Data pipeline (giant/data/): parquet files from miniCaloSim are loaded into numpy arrays (loader.py), then log-transformed and rotated into a local coordinate frame where pre_dir = ẑ (transforms.py), before being wrapped in a PyTorch Dataset (dataset.py). Train/val split is by event_id to avoid leaking correlated steps from the same shower.
Output space (9D): step_length (log), ΔE (log), edep (log), post_dir (post-scattering momentum direction, unit vector in the local frame), and travel_dir (direction of post_pos - pre_pos, unit vector in the local frame). post_pos itself is not a raw target — it's reconstructed at inference as pre_pos + step_length * world_frame(travel_dir), since step_length already encodes that displacement's magnitude and duplicating it would let the two become inconsistent.
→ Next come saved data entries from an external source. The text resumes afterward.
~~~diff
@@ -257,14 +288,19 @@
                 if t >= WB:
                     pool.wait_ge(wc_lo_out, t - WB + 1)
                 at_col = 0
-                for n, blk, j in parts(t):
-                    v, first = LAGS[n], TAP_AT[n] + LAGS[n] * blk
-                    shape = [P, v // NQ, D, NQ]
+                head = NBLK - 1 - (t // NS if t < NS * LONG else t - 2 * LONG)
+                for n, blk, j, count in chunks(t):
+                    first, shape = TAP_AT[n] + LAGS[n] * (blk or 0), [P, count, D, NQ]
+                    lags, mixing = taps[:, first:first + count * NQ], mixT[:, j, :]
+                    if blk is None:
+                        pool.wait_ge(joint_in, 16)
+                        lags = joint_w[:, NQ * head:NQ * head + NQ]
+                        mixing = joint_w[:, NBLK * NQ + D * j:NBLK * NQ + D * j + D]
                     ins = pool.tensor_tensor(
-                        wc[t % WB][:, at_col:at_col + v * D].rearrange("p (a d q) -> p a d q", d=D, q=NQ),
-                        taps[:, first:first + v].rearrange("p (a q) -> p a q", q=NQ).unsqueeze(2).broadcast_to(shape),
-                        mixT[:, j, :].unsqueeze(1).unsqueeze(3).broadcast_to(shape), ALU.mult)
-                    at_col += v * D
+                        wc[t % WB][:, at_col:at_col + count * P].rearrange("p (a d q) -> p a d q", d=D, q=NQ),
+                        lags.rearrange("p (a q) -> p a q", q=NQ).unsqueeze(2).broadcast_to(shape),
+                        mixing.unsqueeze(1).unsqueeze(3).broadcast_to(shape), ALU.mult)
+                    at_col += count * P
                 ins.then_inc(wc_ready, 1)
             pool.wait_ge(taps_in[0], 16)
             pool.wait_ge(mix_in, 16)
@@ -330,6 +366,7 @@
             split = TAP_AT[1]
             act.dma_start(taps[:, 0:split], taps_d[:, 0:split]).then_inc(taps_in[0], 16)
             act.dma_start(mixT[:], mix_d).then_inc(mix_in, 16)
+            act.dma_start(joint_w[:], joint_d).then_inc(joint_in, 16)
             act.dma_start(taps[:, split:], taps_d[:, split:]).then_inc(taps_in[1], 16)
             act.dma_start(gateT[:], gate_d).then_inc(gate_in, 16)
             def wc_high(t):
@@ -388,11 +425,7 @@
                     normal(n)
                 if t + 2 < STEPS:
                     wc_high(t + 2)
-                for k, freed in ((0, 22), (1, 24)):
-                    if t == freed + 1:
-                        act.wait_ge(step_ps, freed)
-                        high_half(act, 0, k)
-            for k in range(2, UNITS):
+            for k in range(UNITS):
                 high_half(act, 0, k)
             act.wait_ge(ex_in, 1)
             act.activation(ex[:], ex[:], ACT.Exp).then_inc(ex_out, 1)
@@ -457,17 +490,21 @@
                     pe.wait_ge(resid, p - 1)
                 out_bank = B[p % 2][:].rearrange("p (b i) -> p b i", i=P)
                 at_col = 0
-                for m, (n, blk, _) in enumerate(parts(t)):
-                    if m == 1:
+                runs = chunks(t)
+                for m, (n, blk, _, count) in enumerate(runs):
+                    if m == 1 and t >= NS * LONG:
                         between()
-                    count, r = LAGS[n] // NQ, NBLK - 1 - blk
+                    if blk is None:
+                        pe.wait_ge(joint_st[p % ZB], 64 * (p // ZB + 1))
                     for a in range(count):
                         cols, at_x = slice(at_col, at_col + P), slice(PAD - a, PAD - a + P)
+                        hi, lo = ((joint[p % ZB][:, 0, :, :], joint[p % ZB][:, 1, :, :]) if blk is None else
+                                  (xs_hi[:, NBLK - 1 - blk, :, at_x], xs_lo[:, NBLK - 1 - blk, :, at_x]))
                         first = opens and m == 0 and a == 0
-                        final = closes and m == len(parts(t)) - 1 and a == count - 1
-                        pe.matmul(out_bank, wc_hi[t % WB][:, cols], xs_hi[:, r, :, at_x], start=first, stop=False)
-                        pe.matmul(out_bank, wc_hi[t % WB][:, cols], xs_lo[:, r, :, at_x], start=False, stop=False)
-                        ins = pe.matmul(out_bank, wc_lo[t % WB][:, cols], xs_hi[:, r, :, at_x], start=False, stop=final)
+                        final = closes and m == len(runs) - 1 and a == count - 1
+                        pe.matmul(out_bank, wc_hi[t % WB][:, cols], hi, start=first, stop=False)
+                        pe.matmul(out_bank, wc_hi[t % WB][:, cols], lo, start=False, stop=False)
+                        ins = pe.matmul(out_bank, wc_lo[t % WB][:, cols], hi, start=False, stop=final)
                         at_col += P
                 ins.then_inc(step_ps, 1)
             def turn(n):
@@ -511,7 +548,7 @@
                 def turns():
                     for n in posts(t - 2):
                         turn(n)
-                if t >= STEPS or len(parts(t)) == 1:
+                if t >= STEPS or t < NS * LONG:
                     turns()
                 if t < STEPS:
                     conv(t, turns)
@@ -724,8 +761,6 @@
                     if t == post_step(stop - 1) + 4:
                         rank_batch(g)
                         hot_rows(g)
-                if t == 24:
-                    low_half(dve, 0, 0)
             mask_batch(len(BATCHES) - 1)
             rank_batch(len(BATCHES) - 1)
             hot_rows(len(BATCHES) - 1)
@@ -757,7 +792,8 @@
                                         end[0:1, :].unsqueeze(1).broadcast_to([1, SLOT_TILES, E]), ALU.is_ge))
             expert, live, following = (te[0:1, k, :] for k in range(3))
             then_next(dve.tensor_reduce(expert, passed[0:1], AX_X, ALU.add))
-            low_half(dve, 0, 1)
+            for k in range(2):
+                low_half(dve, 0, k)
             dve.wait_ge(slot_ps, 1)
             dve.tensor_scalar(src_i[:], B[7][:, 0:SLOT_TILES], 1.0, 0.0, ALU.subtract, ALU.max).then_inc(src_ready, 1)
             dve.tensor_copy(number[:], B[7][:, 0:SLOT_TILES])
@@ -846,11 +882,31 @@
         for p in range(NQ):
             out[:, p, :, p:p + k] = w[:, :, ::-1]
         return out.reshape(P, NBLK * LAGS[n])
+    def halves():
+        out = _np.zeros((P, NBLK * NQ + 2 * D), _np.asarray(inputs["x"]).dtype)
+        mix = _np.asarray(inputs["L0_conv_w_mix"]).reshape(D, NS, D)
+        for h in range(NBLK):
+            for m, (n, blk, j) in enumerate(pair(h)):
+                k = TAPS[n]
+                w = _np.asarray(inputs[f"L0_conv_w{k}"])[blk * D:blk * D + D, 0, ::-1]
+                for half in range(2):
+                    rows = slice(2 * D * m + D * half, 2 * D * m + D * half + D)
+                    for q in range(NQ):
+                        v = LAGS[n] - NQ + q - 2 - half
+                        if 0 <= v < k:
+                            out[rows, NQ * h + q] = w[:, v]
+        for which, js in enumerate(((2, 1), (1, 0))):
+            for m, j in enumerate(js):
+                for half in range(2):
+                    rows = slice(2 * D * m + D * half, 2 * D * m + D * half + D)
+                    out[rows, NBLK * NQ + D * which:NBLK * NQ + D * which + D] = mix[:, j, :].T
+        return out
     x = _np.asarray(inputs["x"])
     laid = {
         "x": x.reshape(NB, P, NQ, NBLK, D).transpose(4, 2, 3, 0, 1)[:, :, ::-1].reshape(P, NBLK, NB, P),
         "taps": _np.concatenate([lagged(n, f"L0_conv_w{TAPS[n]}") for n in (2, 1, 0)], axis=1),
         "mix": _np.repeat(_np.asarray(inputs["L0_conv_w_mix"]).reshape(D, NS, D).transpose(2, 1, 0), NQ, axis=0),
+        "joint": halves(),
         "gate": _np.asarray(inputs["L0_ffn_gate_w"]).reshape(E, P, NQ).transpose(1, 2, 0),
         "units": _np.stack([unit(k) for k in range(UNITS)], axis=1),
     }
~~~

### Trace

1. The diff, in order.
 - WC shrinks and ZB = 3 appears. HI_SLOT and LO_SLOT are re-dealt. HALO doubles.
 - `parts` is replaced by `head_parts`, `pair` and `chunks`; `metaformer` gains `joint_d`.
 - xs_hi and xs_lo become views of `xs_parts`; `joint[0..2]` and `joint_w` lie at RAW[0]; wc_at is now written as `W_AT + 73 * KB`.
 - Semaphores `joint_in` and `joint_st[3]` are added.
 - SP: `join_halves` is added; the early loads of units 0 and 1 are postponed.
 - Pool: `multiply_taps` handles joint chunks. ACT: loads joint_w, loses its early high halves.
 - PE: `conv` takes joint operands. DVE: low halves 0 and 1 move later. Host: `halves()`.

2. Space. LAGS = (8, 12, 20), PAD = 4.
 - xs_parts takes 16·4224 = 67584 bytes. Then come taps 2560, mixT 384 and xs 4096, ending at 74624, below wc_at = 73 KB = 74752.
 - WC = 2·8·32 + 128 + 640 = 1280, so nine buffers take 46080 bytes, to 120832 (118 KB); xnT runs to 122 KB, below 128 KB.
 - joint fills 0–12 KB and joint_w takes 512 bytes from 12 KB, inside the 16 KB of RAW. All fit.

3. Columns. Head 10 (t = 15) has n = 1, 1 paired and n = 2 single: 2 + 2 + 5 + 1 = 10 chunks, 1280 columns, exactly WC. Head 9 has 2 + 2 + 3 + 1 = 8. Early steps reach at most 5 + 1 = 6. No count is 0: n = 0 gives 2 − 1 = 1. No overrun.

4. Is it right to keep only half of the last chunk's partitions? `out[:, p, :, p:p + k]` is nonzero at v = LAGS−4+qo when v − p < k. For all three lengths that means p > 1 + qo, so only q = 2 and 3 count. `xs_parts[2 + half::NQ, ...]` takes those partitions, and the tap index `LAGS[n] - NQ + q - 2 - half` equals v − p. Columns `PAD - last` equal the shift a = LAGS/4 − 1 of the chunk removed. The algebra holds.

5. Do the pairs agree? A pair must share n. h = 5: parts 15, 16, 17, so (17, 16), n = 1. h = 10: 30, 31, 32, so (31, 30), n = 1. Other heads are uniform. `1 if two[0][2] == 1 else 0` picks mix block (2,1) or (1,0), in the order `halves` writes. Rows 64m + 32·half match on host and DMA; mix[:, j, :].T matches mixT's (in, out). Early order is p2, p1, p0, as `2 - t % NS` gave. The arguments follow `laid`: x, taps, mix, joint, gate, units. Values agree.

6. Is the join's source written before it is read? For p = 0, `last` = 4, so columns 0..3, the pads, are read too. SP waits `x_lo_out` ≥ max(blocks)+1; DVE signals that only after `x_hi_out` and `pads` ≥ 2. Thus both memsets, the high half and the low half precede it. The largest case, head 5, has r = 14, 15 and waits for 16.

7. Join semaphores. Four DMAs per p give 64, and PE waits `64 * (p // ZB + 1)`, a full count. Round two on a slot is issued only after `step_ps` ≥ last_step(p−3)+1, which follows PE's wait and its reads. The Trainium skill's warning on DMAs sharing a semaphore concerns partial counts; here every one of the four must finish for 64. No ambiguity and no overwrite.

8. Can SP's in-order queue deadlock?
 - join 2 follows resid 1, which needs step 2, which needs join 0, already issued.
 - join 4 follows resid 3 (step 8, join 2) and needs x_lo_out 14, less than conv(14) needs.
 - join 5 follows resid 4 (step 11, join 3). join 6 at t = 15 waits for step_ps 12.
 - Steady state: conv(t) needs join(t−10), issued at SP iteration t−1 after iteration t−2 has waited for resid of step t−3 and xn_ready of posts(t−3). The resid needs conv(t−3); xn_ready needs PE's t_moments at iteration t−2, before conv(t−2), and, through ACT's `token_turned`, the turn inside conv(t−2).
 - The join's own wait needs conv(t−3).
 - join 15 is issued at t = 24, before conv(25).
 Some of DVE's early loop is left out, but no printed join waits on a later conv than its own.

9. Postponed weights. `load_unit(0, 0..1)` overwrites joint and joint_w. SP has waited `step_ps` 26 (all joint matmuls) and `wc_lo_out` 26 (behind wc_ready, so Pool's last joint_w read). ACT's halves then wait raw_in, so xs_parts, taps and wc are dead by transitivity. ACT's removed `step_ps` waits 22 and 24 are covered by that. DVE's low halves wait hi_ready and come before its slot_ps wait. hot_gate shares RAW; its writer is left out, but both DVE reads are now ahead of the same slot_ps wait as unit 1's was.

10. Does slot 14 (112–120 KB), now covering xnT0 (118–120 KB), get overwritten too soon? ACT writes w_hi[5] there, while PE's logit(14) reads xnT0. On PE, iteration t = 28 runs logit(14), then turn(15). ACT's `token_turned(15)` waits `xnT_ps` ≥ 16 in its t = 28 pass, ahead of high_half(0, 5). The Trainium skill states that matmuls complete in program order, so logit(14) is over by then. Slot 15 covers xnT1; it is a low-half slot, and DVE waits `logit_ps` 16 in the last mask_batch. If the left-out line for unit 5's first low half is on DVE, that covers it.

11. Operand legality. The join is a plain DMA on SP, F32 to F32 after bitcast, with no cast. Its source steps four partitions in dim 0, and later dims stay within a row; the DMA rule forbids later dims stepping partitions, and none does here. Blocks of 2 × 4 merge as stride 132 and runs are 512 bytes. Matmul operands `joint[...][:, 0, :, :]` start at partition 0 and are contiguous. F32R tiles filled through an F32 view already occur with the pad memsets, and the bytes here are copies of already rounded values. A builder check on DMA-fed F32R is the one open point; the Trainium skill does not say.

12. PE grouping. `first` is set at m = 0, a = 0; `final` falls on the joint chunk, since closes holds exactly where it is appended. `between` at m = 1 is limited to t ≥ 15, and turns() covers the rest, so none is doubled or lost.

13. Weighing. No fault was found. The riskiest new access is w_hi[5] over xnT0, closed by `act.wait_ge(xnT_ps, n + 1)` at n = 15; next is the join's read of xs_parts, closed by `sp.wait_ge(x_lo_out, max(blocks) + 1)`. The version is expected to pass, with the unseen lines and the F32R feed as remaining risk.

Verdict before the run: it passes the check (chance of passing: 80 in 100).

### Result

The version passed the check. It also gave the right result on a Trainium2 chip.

Conditioning vector: PDG code (embedding), pre-step position, log(pre-energy), pre-step direction, material (embedding), layer ID, number of secondaries (Phase 1 only — see Roadmap below).
Model (giant/model/): DenoisingMLP built from ResBlocks, with a SinusoidalEmbedding for the diffusion/flow time variable and a ConditionEncoder that fuses all conditioning inputs. schedule.py provides both a CosineSchedule for DDPM and the flow matching loss utilities (Lipman et al. 2022 conditional flow matching).
Samplers (giant/sample.py): DDPM, DDIM, and flow matching (ODE integration, ~10 steps). Flow matching is the primary mode.
Validation (giant/validate.py): step-level marginal comparisons. Shower-level (rollout) observables live in giant/analysis.py (compute_rollout_observables + plot_rollout_*), fed by giant rollout output.
Shower rollout (giant/rollout.py, giant rollout CLI): autoregressively steps the two-stage model into a full shower — each primary post-step becomes the next pre-step, secondaries are pushed as new tracks, and per-step material/layer_id come from a GeometryOracle (giant/geometry.py, built via dwarf build-geometry-oracle) that learns position → (material, layer_id) from data and flags detector escape by nearest-neighbour distance. Tracks terminate on energy cutoff, per-track max steps, escape, or natural end; energy is deposited locally on every stop except escape (leakage), so showers conserve energy by construction.
Roadmap
Phase 1 (current): number of secondaries is a conditioning input — model predicts only 9D post-step kinematics (including derived post_pos).
Phase 2 (target): model must jointly predict the number of secondaries and all their properties (energy, direction, species), requiring an extended output space and likely a set-based or autoregressive generation scheme for the variable-length secondary list.